Golf course ownership or management groups aren’t the only source of great deals for local golfers.

Ben Hunt’s Grand Strand Golf Association offers locals other options, including reduced fees at 65 Strand courses, social gatherings, tournaments and discounts at restaurants, hotels and entertainment venues, all by purchasing a MyGolf card at MyGolfGSGA.com for $29.99.

Hunt sends out a weekly newsletter to keep his members, which he says number in the thousands, up to date with the latest club deals. “My members get the lowest 48 hours rate at 65 courses,” he said. “We offer more than just great prices on golf.”

The Myrtle Beach Area Golf Course Owners Association also offers the Myrtle Beach Golf Passport—now available to non-local residents as well as locals—for $39, plus tax. The passport provides discounted prices (posted on its website) at 80 Grand Strand courses, as well as 25 percent off at some of the area’s most popular restaurants.

Passport tee times are available 48 hours prior to tee time. Non-passport holders pay the same rate as passport holders playing in the same foursome. Multiple rounds at one course are not guaranteed.

Though golf on the Strand has become largely a consumer’s market, the head of a popular women’s golf organization said bargain prices don’t benefit all consumers.

Keith Webb, whose Club 25 is for female golfers with a handicap of 25 or less, said low golf prices have eliminated some advantages that groups used to enjoy.

Club 25 has about 80 members who pay $200 per year in addition to golf fees. Though Webb said her group still pays the “lowest current rate,” it no longer enjoys a big price advantage in golf fees for its monthly events.

“It actually hurts groups like us,” she said. “People want to know why they should join Club 25 when they can get good prices everywhere. I have answers. ‘You get to play with different people and compete at your own skill level.’”

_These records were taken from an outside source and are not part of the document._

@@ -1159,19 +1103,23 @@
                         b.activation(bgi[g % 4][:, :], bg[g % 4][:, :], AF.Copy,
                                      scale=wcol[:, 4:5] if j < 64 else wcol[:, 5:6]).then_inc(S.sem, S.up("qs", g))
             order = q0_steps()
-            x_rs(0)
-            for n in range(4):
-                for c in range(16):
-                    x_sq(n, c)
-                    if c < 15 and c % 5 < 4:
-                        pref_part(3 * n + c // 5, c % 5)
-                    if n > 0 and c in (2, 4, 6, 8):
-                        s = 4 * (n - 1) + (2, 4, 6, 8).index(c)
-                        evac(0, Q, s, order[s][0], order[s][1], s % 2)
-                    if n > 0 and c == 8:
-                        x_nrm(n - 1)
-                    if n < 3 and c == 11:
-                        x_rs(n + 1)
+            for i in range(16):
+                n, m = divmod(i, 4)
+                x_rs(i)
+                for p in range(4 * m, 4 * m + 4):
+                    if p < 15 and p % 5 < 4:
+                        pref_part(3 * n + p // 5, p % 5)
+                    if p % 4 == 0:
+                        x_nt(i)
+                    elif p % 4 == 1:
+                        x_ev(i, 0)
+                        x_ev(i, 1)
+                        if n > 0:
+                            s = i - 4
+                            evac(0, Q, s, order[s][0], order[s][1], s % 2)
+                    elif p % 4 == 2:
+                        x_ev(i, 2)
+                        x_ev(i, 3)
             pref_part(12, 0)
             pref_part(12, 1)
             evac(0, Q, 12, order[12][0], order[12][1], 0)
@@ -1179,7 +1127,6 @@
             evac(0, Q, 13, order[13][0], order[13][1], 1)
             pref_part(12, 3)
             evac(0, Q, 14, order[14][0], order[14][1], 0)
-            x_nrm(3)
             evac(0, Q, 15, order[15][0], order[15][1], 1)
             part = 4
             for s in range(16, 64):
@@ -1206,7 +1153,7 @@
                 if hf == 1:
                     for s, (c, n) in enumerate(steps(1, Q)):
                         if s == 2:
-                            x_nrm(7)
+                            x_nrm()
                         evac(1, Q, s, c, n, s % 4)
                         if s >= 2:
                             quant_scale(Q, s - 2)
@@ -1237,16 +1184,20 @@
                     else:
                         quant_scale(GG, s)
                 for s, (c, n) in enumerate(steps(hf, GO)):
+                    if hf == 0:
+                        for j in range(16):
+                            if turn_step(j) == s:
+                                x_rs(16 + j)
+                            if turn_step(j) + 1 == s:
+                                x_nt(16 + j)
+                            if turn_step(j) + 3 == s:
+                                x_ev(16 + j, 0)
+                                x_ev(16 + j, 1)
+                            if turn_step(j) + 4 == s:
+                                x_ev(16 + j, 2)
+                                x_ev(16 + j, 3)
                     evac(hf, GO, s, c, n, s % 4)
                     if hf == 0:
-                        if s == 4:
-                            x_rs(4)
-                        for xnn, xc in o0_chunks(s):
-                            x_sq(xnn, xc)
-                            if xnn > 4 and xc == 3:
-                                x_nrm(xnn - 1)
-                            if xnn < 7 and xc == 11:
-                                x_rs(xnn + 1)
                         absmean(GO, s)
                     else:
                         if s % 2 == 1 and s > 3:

For the most part, Strand golfers are enjoying boom times during a downtime for the golf industry. Inexpensive membership programs offer regular access to a wide variety of courses, great prices and services. Affordable rounds at top-end golf courses often come with meals and beverages at no extra cost.
Despite the reduction of courses, many locals are able to afford more rounds at the best courses. Stier, a former member at one of the Strand’s handful of private clubs, can now play a lot more great golf for a lot less money. “I just hope this doesn’t stop,” said Stogner.